With much of the nation working from home people are having to adapt to a whole new way of working. Many are getting to grips with it as the new normal, and many employers are saying they intend to keep remote working even when the epidemic is over. However, there is a lot of confusion over the different meanings of “home working”, “remote working” and “flexible working”.
COVID-19 has made home-working essential for many employees. Not everyone likes it and employers shouldn’t think it is some kind of treat. Most home-workers find they are spending more time at their desk rather than less.
Most British people are used to a 9-5 working day, interrupted by a snack lunch and the odd coffee break, but is this even feasible when working in your own makeshift office? Who covers your desk while you fetch food or need the restroom? Zoom or Teams calls seem to dominate every hour, and there are often heaps of extra work to cover for team members off-sick or in isolation. With less support and spare cash around it is hard to put a client’s work on the back burner. For many of us “no more 9-5” means 7-10.

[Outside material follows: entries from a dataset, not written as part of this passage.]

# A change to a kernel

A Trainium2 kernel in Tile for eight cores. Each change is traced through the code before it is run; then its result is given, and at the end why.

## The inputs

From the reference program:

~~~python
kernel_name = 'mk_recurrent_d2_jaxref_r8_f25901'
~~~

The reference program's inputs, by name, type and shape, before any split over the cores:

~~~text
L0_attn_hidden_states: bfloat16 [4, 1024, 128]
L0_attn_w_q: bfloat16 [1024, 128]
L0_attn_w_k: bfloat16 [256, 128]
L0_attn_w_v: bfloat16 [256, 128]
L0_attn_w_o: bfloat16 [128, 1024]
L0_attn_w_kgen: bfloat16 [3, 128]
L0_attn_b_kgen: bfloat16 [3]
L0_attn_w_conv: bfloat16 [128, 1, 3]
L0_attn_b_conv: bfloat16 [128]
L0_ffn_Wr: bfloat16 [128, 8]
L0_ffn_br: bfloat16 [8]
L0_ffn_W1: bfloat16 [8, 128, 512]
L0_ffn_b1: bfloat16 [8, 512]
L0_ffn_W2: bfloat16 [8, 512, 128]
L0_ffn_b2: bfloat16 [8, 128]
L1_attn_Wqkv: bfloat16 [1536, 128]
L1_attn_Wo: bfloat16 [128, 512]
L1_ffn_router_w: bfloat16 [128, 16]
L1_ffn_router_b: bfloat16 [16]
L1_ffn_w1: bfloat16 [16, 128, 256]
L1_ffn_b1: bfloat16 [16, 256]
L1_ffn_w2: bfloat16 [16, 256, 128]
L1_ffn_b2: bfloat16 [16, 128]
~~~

The “home office” is a bit of a myth. Often it means a table in the corner. Those who share houses have to contend for space and deal with constant interruptions. Children understand it when you are out, but not why you ignore them when you are in. Your phone is critical for work but still receiving domestic calls, and each time you get up for a breather you are faced with household chores waiting to be done. If you can’t focus, you end up working into the early hours and the fatigue wears you down. The self-employed could have told you – home working is no bed of roses. There are also thousands of people to tell you it can work, and it is worth it.

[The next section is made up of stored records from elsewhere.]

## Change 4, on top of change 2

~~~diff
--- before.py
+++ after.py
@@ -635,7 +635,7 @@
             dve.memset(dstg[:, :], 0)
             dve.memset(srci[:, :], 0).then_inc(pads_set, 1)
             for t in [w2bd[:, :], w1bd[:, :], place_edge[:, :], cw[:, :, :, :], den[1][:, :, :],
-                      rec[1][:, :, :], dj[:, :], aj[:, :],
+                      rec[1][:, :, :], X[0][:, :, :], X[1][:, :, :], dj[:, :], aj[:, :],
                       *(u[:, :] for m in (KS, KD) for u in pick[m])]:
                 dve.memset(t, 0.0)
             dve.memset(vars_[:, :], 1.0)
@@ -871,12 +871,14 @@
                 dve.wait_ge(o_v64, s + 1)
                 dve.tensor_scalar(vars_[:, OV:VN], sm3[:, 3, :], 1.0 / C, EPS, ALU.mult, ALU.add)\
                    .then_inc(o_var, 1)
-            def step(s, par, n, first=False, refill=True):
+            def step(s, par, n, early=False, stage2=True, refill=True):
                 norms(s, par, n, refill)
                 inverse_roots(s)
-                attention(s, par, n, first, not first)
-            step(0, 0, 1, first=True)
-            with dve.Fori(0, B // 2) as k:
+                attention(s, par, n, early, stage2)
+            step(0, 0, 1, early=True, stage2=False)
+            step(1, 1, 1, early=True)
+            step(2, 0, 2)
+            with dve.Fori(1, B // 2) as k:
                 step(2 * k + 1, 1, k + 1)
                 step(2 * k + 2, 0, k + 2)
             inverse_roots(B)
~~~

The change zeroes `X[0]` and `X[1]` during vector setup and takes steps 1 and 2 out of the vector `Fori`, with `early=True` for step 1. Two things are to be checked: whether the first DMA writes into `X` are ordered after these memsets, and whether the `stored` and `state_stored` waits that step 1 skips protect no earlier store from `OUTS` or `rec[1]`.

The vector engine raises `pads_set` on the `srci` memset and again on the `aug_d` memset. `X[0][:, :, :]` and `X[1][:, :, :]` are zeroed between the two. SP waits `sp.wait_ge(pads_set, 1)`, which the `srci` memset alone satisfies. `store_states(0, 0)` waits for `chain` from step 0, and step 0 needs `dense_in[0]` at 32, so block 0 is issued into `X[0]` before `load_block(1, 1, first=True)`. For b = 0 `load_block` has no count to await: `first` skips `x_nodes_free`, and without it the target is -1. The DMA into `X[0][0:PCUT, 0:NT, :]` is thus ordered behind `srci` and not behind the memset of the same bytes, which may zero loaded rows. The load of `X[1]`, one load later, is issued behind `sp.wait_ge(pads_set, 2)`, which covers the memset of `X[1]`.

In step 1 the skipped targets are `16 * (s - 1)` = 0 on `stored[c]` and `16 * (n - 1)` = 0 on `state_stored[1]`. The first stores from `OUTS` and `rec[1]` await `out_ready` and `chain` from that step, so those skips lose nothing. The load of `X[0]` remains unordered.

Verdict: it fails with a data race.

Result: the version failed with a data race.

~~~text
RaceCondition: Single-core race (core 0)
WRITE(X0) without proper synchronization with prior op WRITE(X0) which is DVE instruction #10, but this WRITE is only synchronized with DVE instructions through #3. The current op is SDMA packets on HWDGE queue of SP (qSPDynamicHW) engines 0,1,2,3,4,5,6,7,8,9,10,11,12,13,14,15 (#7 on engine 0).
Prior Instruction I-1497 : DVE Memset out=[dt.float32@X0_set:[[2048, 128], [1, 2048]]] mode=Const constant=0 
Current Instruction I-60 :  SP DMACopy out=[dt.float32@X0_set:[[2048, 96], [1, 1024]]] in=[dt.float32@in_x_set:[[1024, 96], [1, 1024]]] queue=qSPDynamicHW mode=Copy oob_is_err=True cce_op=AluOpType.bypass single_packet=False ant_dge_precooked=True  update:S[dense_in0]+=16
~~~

As the name implies, flexible working is flexible: it can mean working from home for certain days or hours, going part-time for a while, job-sharing arrangements, or being allowed to compress your contracted hours into long and short shifts. It basically means you can vary when and where you work providing the job gets done. It also means letting your worker come into the office to do a 9-5 if they want to – many will.
Flexibility is great for people with young families or other family members to care for, or who have two jobs, or who want to study. Some people hate flexibility, others love it – and work better as a result but the main advantages for employers is economic – they need less desks, chairs, computers and office space and their utility bills are lower. Because employees save money on petrol, season tickets and childcare fees they can afford to take jobs that pay less money. That means smaller businesses who can’t afford high wages can procure skilled staff who otherwise would have been unaffordable.

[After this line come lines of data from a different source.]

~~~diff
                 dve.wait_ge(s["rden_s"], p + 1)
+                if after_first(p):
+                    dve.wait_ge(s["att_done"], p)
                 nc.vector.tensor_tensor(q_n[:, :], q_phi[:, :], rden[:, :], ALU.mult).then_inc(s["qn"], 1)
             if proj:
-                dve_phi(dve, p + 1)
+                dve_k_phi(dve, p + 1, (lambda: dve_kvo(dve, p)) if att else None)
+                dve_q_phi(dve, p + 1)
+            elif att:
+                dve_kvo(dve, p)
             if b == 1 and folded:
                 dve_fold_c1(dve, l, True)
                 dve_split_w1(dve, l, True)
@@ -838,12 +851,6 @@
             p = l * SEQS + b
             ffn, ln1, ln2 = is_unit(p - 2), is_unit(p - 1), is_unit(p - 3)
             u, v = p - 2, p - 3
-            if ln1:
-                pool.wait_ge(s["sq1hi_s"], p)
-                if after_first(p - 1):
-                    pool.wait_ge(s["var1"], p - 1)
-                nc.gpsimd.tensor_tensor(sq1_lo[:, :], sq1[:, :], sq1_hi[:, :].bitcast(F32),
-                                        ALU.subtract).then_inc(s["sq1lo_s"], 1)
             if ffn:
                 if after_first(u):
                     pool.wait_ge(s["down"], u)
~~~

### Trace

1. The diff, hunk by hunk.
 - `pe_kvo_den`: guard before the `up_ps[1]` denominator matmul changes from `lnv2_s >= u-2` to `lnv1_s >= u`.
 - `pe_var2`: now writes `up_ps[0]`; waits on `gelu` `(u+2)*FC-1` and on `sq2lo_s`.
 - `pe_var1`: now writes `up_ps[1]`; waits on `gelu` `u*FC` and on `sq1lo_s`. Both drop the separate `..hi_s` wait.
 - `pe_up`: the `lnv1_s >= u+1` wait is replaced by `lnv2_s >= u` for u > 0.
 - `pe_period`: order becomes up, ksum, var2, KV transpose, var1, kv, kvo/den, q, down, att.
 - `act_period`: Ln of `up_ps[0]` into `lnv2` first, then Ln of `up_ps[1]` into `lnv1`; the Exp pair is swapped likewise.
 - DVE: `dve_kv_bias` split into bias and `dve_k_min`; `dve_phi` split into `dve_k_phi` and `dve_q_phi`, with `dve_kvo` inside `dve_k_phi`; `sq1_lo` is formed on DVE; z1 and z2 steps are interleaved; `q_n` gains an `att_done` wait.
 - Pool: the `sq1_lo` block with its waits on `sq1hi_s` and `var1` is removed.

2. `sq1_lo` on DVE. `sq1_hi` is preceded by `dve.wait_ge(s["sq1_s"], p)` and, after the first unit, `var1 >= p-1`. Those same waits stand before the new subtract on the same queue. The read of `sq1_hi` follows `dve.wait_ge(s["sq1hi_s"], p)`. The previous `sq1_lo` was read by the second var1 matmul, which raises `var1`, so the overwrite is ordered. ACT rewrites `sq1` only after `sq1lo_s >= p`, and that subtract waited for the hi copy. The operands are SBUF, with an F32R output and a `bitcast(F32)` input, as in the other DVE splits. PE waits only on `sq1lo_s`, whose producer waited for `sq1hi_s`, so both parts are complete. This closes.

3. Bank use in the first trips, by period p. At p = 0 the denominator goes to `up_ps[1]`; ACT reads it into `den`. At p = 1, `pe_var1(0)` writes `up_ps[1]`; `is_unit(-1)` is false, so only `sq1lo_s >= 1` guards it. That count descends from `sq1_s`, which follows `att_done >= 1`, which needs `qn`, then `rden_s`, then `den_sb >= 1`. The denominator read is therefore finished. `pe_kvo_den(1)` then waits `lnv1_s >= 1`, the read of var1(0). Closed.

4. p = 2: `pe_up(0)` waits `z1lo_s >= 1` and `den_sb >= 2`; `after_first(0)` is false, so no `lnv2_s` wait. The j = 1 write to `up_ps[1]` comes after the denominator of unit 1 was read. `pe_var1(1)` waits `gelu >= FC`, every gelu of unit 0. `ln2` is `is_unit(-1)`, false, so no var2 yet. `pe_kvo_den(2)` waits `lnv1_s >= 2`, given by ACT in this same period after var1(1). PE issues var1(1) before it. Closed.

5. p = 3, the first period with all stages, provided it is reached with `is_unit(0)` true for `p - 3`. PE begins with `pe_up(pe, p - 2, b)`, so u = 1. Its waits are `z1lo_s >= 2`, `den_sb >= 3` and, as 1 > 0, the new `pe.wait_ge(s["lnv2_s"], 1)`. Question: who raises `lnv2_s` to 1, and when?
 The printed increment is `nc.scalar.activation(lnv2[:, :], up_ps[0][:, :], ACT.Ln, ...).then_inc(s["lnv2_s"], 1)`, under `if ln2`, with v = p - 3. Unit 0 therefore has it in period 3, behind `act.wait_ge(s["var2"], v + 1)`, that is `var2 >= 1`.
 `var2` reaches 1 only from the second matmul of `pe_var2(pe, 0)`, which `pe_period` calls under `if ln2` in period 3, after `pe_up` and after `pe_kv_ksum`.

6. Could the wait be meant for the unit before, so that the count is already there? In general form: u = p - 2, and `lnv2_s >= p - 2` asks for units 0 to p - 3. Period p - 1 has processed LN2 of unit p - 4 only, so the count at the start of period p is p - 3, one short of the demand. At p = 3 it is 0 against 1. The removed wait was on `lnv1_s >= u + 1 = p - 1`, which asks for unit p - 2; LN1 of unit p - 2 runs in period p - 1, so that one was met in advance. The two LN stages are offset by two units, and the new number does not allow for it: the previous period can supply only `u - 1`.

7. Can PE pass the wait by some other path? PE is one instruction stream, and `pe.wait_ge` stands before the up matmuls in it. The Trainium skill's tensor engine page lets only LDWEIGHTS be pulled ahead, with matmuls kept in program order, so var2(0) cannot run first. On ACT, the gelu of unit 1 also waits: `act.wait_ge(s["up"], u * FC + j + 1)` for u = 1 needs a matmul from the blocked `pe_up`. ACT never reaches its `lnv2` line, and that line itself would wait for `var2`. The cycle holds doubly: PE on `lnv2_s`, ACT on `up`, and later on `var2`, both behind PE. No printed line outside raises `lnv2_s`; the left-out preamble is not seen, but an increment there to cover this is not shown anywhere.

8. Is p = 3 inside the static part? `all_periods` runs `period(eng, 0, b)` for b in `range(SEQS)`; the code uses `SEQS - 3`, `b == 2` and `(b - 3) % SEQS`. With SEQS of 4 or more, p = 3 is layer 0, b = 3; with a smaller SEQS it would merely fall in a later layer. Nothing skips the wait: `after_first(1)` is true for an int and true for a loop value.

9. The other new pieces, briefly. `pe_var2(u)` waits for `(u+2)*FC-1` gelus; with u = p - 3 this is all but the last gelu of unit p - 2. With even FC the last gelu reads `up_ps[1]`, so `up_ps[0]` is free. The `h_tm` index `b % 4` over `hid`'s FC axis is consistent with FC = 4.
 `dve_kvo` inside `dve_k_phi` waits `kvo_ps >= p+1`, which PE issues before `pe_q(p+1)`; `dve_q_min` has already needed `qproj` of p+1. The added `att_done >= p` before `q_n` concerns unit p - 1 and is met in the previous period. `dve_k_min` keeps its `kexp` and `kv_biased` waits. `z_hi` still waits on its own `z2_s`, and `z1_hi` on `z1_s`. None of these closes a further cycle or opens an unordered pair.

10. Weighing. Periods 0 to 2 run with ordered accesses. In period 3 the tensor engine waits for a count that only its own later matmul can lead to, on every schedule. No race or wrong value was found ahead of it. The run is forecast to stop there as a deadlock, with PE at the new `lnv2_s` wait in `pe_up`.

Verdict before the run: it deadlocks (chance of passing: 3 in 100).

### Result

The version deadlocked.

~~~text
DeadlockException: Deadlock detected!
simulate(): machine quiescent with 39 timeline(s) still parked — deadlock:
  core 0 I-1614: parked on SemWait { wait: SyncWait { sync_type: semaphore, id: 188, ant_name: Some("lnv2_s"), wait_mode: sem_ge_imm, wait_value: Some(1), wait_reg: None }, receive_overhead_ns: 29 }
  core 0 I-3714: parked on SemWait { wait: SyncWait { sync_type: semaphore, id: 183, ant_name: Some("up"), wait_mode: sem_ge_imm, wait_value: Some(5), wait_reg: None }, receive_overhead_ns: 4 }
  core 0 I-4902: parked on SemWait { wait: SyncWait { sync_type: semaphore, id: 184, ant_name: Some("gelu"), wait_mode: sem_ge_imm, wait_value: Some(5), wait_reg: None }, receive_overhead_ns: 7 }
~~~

Not all jobs can be flexible. Nurses and firefighters can hardly choose to be on duty when it suits them, and most 9-5 shops need 9-5 workers. However, if your workload can be adequately covered you have a right to ask your employer for flexible work arrangements. In fact, employers who refuse in unreasonable circumstances (for example, your motive is pregnancy related and the proposed arrangement still allows you to do your job) they risk litigation for discrimination or unfair dismissal.
The main risk for inflexible employers however is getting left behind by more progressive and sensible companies.
Home working is one type of remote working but so too is completing work on the train with a laptop or accessing office documents from a layby on your smartphone. Remote working is made possible by digital services and media; websites, Cloud software, VPNs, IP telephony, instant messaging, conferencing software and social media platforms.
Remote working is potentially a huge asset for both employees and employers. Without it, the lockdown would be economically impossible. Without it – commuting is a pure waste of time. Without it, the logistics of organising mobile engineers, drivers and salespeople would be half as efficient. The ability to support remote workers also allows employers to be flexible – and that attracts and retains their valuable skilled workforce.
It is no coincidence that the businesses that have done worst during the lockdown – bars and restaurants – are those least able to work remotely. Now that COVID-19 has drummed the lesson in, every business should be improving its web presence and re-structuring itself on platforms that support more flexible kinds of work pattern – such as the Cloud.